08 July 2019 | News
The PROPEL study is a PROspective, randomized, multi-center study comparing the safety and efficacy of ADYNOVATE following PK-guided prophylaxis targeting two different Factor Eight (FVIII) through activity Levels in subjects with severe hemophilia A.
Takeda, an R&D-driven, global biopharmaceutical company with a leadership position in rare diseases has announced updated results from its phase IIIb/IV clinical trial for ADYNOVATE [Antihemophilic Factor (Recombinant), PEGylated] at the 27th Annual International Society on Thrombosis and Haemostasis Congress (ISTH), in Melbourne, Australia. The PROPEL study is a PROspective, randomized, multi-center study comparing the safety and efficacy of ADYNOVATE following PK-guided prophylaxis targeting two different Factor Eight (FVIII) through activity Levels in subjects with severe hemophilia A.
The latest results of the landmark PROPEL study show that ADYNOVATE prophylaxis in severe hemophilia A patients may enhance a patient’s PK profile - by targeting FVIII trough levels of 8–12% (elevated prophylaxis arm, ELE) as compared with 1–3% (reference prophylaxis arm, REF).
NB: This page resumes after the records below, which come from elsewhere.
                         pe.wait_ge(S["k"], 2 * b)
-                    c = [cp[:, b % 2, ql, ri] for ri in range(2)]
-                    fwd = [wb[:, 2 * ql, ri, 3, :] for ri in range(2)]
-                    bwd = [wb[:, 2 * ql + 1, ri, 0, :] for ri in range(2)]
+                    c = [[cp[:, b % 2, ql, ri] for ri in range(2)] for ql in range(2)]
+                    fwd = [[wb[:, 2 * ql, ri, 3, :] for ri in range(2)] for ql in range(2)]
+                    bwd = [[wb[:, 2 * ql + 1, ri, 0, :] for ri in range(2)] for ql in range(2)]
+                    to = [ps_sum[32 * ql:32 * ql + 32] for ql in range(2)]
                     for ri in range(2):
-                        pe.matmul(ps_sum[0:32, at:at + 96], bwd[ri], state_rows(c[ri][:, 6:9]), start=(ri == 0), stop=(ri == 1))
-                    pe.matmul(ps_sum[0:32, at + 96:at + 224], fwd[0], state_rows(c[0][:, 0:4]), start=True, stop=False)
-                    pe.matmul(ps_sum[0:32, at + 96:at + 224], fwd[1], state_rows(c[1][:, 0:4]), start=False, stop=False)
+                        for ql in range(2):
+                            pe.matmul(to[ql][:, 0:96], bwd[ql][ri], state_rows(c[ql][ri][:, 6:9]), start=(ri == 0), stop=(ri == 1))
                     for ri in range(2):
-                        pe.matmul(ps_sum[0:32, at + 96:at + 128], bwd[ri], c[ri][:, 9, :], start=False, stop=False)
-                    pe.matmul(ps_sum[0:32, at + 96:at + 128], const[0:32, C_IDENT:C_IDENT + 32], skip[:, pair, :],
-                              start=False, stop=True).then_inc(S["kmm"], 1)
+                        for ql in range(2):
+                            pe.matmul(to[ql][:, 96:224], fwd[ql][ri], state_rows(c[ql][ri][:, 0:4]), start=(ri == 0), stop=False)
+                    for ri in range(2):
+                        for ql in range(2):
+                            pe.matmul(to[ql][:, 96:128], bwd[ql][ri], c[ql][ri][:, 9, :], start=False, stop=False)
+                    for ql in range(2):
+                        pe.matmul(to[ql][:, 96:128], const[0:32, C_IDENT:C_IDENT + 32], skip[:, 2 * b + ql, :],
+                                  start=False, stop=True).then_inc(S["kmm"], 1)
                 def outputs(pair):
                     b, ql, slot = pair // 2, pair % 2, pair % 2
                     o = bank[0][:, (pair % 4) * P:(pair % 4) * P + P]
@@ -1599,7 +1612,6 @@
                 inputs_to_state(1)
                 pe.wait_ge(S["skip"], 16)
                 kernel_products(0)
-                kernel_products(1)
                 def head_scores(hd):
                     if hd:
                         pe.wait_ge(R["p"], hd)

This represents a clinically meaningful trend towards more patients experiencing zero bleeds [62% ELE versus 42% REF, respectively; p=0.0545].1 Patients randomized to the 8-12% target group also saw a:
Reduced mean total annualized bleed rate (ABR); (1.6 ELE versus 3.6 REF, respectively).
Reduced mean spontaneous joint ABR (0.5 ELE versus 2.0 REF)
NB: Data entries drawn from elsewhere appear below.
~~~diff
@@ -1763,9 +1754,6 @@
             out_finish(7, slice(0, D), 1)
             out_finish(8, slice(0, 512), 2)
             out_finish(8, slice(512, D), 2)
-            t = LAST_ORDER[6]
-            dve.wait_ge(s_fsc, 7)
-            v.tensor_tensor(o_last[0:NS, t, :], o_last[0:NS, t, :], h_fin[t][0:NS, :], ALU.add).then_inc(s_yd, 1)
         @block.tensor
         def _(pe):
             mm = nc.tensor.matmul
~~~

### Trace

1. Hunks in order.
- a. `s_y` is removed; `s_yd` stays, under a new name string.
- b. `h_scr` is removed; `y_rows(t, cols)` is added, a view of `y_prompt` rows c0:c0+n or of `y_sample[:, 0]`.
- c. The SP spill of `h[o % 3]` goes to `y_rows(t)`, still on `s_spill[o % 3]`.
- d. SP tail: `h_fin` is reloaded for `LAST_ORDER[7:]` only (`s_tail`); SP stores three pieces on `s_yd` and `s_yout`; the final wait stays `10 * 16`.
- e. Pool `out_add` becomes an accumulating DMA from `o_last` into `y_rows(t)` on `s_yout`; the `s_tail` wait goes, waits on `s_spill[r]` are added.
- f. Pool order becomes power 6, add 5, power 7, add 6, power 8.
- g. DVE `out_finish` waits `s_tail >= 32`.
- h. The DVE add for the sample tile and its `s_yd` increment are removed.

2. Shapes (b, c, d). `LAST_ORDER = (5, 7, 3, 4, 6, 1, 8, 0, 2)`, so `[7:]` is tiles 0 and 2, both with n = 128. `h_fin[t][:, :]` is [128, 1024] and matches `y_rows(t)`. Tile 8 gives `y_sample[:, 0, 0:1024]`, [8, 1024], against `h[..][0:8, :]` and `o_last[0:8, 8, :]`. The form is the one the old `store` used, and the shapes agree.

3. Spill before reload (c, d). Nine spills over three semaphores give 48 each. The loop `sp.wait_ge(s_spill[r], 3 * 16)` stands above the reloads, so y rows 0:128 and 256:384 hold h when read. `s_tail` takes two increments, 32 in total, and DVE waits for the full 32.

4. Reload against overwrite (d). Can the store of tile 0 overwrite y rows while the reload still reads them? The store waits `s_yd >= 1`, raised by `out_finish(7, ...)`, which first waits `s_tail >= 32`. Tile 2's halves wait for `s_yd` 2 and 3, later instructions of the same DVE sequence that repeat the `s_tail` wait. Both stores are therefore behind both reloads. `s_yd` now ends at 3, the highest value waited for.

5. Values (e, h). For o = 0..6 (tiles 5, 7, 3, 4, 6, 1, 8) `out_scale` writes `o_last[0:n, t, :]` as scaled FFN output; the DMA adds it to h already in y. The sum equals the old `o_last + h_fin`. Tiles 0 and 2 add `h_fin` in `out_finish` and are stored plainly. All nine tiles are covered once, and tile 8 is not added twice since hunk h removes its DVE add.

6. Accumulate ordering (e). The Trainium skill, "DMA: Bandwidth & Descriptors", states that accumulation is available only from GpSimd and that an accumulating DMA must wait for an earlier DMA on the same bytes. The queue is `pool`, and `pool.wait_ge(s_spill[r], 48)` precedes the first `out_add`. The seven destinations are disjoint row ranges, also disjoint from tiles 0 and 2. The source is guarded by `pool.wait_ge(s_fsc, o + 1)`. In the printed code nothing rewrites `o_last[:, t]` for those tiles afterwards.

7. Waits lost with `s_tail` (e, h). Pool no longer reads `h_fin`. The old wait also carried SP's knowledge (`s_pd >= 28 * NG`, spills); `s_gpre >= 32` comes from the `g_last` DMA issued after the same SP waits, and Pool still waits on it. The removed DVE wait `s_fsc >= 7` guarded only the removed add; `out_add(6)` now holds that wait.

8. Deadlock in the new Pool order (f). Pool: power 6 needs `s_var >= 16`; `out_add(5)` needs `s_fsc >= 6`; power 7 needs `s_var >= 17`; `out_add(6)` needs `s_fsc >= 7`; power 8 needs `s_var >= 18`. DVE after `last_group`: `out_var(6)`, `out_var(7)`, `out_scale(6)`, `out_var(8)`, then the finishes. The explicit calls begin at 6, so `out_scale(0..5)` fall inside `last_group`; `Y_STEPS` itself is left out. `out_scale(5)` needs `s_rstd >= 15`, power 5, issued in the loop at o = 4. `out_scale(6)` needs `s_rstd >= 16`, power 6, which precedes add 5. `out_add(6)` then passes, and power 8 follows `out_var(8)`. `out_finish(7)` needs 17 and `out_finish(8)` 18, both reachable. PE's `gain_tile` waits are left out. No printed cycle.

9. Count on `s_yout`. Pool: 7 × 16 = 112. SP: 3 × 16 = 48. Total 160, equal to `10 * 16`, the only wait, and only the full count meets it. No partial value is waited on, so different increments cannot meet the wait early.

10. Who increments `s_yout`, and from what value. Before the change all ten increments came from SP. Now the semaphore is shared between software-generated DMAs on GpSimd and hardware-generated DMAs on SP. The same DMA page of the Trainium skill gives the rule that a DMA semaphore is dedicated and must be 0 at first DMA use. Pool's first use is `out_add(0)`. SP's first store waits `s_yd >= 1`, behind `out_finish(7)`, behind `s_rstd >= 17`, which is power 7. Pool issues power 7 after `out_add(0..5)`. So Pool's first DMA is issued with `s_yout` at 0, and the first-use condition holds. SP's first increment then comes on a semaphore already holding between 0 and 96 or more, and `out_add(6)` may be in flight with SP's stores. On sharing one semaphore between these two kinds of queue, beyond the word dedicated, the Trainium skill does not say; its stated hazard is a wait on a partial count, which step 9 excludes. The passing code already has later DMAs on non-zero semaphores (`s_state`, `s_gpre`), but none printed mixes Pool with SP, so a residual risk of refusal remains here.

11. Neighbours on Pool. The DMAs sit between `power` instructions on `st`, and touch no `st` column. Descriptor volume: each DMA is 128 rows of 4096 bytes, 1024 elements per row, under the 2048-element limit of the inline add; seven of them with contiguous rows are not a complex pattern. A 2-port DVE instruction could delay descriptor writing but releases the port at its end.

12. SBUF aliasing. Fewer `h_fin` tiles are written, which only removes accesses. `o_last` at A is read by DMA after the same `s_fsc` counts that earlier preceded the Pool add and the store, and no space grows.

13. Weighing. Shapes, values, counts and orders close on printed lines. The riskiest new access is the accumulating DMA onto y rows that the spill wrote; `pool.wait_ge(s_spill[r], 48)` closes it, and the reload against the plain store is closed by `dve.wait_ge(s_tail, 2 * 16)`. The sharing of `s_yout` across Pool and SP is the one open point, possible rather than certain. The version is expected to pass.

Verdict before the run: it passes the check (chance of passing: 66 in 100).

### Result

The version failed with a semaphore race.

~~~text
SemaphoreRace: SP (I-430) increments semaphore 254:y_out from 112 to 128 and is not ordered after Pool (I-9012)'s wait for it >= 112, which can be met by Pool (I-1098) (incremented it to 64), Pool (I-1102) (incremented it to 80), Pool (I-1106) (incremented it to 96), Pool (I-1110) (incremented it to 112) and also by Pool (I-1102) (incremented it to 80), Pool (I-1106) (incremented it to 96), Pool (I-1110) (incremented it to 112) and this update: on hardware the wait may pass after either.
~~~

The data supports the view that patients may benefit from PK-driven dosing that targets FVIII trough levels of 8–12%. The safety findings from this latest update were also comparable and consistent with previous ADYNOVATE trials.1,2 Ongoing analyses will further characterize the relationship between PK-tailored dosing of ADYNOVATE FVIII levels and bleeding events.
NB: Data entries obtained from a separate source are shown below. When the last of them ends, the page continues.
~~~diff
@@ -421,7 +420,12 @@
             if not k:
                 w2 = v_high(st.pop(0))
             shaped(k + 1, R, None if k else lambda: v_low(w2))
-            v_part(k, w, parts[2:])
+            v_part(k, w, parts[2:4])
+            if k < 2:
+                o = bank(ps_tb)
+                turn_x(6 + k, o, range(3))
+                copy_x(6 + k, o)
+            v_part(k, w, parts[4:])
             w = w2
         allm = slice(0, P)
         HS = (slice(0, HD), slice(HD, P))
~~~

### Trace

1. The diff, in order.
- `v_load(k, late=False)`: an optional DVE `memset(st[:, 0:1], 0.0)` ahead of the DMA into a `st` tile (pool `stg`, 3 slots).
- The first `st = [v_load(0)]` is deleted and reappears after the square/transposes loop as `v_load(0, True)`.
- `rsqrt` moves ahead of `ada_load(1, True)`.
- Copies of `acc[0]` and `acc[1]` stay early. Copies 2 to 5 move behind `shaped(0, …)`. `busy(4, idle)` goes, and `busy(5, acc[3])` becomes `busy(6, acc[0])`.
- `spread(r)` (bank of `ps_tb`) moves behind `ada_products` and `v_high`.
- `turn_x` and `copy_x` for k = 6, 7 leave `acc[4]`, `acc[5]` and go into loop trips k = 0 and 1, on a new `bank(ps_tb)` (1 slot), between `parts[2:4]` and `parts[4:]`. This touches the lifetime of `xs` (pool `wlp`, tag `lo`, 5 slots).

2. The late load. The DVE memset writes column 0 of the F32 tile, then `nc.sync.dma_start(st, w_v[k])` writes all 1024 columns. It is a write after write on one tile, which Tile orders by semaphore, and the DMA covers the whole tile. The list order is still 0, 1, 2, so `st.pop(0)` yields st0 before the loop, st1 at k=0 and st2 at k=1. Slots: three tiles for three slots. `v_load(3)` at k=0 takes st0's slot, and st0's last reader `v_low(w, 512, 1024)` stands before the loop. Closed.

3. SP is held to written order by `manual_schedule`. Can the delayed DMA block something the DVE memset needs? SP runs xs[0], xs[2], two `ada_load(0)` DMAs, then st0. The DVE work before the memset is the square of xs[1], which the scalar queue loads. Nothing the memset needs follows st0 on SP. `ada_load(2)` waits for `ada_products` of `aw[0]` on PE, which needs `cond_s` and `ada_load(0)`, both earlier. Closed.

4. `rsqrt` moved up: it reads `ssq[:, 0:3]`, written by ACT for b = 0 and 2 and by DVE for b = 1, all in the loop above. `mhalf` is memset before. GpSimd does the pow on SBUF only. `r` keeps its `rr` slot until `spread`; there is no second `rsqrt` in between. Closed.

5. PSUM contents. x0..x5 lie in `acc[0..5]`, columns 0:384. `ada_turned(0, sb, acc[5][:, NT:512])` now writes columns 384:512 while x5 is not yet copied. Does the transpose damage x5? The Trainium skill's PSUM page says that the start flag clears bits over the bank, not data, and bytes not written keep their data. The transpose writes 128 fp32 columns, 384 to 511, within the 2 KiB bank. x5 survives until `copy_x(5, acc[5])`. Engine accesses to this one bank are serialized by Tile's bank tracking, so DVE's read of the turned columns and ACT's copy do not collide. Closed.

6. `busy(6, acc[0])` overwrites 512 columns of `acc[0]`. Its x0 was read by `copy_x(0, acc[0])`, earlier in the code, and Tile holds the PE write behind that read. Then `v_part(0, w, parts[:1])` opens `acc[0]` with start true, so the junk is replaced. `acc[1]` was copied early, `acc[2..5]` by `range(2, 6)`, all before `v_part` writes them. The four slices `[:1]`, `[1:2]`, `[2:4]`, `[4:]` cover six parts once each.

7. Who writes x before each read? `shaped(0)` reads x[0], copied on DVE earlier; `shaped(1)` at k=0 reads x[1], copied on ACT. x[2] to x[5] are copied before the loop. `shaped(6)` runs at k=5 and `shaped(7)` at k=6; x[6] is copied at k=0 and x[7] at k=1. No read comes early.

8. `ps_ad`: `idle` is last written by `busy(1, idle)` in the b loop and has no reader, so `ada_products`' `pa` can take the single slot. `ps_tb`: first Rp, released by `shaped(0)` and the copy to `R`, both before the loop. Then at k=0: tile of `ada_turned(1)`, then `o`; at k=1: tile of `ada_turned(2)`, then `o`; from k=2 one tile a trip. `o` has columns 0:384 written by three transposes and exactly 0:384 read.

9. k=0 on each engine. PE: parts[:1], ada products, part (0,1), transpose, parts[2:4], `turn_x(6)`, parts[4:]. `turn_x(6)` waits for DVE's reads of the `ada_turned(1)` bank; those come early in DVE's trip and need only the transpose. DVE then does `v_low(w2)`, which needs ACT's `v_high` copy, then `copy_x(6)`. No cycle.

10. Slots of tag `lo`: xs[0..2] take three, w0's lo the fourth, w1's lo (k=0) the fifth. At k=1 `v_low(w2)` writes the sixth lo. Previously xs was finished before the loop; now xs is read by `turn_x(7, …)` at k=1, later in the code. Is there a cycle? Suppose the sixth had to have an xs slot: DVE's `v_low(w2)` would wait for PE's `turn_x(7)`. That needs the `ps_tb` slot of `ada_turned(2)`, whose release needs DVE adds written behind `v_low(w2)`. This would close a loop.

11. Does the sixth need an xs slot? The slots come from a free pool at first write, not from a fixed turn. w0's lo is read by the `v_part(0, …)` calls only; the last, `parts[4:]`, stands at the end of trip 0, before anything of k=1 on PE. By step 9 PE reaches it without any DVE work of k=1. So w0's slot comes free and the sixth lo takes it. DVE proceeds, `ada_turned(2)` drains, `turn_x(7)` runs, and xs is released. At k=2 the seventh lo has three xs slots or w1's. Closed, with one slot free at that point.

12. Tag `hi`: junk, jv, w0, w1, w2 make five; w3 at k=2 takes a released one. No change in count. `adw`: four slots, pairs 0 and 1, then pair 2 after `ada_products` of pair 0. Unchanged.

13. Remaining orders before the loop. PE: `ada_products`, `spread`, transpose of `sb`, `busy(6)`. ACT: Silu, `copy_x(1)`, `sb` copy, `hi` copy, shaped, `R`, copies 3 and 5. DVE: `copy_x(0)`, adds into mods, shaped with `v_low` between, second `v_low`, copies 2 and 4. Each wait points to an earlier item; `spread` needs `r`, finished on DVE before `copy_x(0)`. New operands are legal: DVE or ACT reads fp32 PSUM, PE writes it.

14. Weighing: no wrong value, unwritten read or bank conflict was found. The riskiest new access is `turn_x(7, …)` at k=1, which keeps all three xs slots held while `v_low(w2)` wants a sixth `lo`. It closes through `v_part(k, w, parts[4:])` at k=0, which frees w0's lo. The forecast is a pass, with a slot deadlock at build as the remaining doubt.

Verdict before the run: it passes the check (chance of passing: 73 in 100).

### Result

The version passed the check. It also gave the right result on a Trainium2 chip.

Adapting the dosing regimen for an individual patient, guided by that patient’s individual PK characteristics, has great potential – for managing patients with hemophilia A, particularly those desiring greater bleed protection.1
“These results, for the first time, provide proof of concept that targeting higher FVIII troughs can benefit severe hemophilia A patients with no adverse event profile change. The next step will be to characterize the relationships between pharmacokinetic profiles, FVIII activity levels and bleeding events, so that we can understand more about the optimal approach for personalized prophylaxis in hemophilia A and help more patients reach zero bleeds,” said PD Dr. med. Robert Klamroth, Head of the Department of Internal Medicine Angiology and Coagulation Disorders and Director of the Comprehensive Care Haemophilia Treatment Center and the Haemostasis and Thrombosis Unit at the Vivantes Klinikum in Berlin, Germany.
“The PROPEL data confirm the critical role of FVIII replacement therapy and demonstrate that with PK-guided prophylaxis with ADYNOVATE individualized FVIII levels of 8–12% can be reliably achieved to improve the outcomes for some patients. Hence, the study reinforces Takeda’s leadership in advancing treatment for hemophilia A, which also includes a comprehensive gene therapy clinical trial program,” said Dr. med. Wolfhard Erdlenbruch, Vice President Head of Global Medical Hematology, Takeda. “ISTH provides a great opportunity for us to demonstrate our ongoing commitment to the hemophilia community and we are excited to be sharing several important updates from our R&D portfolio this week.”
In addition to PROPEL, Takeda are presenting 47 other data updates across the hematology portfolio. Most notably, 14 presentations will unveil some of the foundational work being carried out within the Takeda Hematology gene therapy pipeline, looking at ways to help hemophilia patients naturally produce factor VIII or IX, in order to eliminate or experience fewer bleeding episodes.